**REQUIRED WORK:**
Narrow the data below down to the lines containing "shift".

**RECORDED INFORMATION:**
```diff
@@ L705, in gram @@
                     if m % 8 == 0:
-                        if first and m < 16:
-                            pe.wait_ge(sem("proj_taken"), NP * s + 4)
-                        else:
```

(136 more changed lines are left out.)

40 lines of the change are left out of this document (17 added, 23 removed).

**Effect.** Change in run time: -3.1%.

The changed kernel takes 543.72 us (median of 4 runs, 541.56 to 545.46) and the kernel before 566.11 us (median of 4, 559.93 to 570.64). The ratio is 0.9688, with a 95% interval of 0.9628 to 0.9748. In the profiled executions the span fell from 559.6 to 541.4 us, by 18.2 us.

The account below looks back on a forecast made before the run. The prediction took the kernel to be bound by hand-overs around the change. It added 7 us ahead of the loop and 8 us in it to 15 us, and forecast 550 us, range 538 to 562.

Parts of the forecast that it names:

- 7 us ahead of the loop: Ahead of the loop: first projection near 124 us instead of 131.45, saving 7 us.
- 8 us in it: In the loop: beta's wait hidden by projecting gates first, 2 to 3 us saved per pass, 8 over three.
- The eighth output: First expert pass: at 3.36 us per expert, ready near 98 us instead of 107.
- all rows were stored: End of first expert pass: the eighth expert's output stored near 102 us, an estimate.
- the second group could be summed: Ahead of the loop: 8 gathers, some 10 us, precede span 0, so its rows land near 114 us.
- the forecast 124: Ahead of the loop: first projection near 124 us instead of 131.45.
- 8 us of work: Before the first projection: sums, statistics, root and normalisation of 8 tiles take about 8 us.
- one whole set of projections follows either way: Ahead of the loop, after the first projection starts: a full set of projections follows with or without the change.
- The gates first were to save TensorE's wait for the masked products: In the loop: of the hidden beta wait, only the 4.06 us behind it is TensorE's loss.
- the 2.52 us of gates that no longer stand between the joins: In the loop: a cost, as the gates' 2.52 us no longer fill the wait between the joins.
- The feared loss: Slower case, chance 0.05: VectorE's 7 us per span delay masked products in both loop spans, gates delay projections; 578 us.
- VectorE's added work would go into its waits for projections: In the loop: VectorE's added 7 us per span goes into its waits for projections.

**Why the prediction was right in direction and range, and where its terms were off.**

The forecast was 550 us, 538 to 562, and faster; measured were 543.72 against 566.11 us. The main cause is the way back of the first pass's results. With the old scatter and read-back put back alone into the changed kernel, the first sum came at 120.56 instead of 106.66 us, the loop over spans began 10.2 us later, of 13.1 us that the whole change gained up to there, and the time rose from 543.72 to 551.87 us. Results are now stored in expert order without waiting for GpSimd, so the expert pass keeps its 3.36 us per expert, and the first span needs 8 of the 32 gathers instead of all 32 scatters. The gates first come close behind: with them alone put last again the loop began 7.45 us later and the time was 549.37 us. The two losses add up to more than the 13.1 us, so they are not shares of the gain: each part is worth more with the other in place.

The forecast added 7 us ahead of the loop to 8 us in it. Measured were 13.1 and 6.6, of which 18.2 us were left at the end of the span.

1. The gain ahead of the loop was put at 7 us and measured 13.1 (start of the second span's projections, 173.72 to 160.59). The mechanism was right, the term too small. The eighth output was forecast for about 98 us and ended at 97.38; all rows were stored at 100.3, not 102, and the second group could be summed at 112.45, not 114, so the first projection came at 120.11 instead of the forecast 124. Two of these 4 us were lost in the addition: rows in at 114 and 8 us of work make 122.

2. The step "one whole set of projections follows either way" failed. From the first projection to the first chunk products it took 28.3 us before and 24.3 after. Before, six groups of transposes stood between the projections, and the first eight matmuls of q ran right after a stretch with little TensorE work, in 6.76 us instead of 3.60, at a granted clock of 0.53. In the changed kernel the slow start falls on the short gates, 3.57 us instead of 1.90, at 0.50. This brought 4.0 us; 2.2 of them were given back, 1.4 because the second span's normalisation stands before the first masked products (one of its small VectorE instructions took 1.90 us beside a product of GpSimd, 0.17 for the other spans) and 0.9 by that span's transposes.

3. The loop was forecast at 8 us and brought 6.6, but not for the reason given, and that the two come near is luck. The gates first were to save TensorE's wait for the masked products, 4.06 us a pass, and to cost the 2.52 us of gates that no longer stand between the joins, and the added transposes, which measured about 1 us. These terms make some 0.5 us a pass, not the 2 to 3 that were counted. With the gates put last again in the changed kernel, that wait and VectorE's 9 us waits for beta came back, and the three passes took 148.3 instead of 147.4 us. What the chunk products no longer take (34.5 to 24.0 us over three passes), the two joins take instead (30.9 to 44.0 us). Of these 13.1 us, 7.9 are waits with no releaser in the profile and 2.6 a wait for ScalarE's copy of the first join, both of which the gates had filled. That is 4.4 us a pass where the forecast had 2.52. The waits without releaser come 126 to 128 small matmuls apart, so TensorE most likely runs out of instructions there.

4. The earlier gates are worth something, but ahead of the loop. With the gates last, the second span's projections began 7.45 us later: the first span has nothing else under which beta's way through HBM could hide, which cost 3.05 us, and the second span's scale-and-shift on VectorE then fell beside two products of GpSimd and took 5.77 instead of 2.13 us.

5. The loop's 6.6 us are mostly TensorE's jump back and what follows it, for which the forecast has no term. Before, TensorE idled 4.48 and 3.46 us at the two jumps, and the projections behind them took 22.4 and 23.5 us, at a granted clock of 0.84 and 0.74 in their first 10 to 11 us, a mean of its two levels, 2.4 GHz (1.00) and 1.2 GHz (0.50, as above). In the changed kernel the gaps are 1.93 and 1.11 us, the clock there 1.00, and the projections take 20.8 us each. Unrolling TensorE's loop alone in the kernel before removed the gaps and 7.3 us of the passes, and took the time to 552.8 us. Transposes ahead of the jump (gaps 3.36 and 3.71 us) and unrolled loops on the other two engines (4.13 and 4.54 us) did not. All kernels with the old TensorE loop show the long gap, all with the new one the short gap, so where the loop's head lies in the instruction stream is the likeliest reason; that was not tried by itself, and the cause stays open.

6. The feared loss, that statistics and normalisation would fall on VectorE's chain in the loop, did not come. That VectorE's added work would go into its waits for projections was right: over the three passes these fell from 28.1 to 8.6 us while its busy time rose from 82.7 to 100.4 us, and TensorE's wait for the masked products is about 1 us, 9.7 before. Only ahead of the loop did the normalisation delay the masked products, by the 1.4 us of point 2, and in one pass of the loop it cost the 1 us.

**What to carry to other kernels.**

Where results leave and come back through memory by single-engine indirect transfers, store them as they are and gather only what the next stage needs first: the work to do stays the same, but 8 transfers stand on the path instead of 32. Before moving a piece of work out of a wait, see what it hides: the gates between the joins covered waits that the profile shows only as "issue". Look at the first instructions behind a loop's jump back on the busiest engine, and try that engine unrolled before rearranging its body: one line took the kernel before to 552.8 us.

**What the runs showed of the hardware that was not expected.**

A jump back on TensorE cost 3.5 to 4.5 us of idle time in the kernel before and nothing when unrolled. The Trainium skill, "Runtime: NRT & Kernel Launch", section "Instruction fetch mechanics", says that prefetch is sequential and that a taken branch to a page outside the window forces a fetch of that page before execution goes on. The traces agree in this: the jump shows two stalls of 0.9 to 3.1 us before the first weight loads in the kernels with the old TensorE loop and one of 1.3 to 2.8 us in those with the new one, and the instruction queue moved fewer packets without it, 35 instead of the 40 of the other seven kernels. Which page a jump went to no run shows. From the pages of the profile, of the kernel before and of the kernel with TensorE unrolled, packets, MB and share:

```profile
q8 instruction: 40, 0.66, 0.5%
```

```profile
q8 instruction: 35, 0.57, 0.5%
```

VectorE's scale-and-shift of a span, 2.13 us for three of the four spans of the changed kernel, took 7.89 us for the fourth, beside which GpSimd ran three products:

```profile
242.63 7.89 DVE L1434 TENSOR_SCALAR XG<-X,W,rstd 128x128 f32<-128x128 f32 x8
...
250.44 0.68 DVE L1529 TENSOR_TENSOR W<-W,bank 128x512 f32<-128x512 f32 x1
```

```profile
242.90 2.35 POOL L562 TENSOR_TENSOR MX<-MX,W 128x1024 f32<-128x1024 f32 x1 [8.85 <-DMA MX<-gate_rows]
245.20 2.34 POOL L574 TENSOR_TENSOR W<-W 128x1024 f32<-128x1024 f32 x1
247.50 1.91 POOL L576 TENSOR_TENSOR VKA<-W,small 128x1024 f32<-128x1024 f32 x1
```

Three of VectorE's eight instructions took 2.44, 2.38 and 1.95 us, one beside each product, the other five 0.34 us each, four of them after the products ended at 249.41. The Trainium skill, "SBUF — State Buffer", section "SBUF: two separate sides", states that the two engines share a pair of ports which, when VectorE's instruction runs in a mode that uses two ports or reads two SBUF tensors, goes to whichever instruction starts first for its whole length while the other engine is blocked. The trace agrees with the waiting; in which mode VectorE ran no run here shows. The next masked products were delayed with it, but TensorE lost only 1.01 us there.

**TASK SOLUTION:**
4. The earlier gates are worth something, but ahead of the loop. With the gates last, the second span's projections began 7.45 us later: the first span has nothing else under which beta's way through HBM could hide, which cost 3.05 us, and the second span's scale-and-shift on VectorE then fell beside two products of GpSimd and took 5.77 instead of 2.13 us.
VectorE's scale-and-shift of a span, 2.13 us for three of the four spans of the changed kernel, took 7.89 us for the fourth, beside which GpSimd ran three products:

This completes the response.